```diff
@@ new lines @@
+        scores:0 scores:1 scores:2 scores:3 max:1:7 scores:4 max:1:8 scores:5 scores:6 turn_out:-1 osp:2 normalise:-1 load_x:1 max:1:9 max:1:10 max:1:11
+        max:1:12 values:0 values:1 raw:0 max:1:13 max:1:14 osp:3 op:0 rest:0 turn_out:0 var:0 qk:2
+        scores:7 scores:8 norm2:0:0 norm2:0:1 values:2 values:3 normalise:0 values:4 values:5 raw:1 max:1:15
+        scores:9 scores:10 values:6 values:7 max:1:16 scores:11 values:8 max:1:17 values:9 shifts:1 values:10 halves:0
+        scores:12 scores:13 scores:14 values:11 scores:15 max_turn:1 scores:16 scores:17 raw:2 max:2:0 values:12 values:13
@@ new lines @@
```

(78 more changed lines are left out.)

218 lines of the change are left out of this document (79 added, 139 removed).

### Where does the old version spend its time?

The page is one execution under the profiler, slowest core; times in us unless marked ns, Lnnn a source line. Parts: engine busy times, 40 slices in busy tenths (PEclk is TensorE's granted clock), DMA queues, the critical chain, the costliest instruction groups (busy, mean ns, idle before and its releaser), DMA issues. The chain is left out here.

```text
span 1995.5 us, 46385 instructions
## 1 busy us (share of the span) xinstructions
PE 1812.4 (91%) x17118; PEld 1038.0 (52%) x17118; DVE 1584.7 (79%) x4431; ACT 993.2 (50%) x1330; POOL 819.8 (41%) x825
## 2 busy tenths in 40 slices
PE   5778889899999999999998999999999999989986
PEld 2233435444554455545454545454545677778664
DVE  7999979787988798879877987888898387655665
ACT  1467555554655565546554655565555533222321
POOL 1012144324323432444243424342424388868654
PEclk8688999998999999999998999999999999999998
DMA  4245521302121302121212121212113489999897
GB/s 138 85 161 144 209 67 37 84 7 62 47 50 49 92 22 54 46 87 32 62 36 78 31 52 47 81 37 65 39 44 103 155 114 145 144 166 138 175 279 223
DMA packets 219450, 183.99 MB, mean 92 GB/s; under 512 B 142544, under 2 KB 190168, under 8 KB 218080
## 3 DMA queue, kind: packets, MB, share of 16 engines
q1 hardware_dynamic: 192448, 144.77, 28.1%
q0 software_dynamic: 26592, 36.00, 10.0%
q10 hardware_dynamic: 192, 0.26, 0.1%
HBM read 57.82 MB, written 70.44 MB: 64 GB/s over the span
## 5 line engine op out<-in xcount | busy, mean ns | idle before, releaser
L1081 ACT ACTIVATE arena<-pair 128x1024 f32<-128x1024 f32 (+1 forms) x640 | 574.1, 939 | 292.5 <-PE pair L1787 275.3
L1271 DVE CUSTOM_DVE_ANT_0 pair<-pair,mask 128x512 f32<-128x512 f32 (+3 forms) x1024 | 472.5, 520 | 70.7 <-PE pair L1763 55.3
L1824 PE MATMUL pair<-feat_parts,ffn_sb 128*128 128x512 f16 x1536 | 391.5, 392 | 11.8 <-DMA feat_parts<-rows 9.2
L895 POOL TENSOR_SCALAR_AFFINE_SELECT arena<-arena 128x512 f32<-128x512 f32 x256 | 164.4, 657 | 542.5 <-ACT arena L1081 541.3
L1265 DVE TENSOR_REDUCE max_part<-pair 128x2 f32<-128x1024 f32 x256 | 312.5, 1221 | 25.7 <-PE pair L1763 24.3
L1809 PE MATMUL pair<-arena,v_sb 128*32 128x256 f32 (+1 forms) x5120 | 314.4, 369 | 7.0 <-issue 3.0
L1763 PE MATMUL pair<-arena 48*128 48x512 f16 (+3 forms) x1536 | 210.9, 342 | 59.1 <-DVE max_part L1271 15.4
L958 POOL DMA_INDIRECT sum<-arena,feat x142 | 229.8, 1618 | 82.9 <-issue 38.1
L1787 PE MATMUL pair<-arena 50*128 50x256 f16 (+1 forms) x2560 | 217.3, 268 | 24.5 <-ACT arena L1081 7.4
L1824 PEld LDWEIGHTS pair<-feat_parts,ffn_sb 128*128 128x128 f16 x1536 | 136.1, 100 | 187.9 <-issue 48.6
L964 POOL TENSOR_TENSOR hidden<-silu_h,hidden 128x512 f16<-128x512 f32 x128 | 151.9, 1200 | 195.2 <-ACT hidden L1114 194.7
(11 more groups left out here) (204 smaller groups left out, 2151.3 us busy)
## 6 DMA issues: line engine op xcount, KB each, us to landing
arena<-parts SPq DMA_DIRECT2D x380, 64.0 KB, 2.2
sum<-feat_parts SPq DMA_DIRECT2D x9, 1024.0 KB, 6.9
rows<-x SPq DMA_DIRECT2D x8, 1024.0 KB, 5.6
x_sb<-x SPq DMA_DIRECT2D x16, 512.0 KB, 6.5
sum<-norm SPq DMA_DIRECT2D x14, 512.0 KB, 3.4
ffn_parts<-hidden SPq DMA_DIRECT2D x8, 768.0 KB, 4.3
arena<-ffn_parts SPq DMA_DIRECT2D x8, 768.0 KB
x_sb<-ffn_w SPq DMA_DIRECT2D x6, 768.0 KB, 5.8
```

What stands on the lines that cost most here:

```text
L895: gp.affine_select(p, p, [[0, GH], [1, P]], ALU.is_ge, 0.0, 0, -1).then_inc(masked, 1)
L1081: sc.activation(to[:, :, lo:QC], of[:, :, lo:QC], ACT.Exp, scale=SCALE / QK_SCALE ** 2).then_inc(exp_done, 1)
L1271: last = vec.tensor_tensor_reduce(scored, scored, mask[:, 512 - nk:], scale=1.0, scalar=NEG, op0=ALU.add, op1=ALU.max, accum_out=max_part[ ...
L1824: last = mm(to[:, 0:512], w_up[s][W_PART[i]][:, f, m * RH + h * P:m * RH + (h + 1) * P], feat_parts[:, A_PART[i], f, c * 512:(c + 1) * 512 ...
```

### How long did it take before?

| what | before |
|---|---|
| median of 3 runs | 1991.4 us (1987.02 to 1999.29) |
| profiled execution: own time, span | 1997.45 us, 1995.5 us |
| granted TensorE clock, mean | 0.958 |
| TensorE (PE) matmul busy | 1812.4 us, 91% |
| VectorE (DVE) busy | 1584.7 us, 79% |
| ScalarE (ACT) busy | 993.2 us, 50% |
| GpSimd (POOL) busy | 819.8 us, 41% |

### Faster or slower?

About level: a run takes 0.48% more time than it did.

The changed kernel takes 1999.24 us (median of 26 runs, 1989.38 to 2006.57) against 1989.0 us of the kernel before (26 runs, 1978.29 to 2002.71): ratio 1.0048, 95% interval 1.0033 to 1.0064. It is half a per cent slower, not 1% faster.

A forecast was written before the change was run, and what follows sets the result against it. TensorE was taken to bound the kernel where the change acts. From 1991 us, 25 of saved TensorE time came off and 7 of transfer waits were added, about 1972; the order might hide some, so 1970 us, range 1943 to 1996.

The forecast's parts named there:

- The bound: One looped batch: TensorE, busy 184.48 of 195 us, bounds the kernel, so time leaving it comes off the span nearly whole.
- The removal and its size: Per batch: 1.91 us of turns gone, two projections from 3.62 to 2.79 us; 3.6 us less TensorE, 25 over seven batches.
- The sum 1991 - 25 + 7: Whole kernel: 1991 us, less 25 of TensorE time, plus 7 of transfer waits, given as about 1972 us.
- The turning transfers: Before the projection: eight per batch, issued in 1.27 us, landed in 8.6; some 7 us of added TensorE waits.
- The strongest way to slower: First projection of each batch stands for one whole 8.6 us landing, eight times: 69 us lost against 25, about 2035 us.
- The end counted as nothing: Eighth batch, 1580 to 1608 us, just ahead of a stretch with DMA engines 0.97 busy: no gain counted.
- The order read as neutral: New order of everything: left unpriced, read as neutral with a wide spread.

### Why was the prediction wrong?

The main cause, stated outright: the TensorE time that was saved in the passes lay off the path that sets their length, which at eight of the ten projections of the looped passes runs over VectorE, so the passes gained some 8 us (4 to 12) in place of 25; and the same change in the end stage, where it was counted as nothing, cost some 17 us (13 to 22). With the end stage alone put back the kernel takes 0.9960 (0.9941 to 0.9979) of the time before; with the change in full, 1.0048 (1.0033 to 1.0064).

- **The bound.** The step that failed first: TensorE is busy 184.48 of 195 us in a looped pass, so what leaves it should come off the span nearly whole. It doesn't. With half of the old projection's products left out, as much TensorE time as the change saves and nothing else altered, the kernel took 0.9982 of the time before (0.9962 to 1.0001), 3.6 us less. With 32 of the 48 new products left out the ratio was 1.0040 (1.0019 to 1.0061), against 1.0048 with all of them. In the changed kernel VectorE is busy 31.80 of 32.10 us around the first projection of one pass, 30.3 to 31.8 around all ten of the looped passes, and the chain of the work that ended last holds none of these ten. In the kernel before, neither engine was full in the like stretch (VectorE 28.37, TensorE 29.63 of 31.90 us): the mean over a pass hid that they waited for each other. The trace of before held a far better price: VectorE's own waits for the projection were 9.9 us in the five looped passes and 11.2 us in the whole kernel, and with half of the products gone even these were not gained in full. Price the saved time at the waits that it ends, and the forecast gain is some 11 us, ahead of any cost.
======
EXERCISE GOAL - For every line of the listing above that contains "read", add one, and report the final tally with no other words.

PROBLEM SOLUTION - 2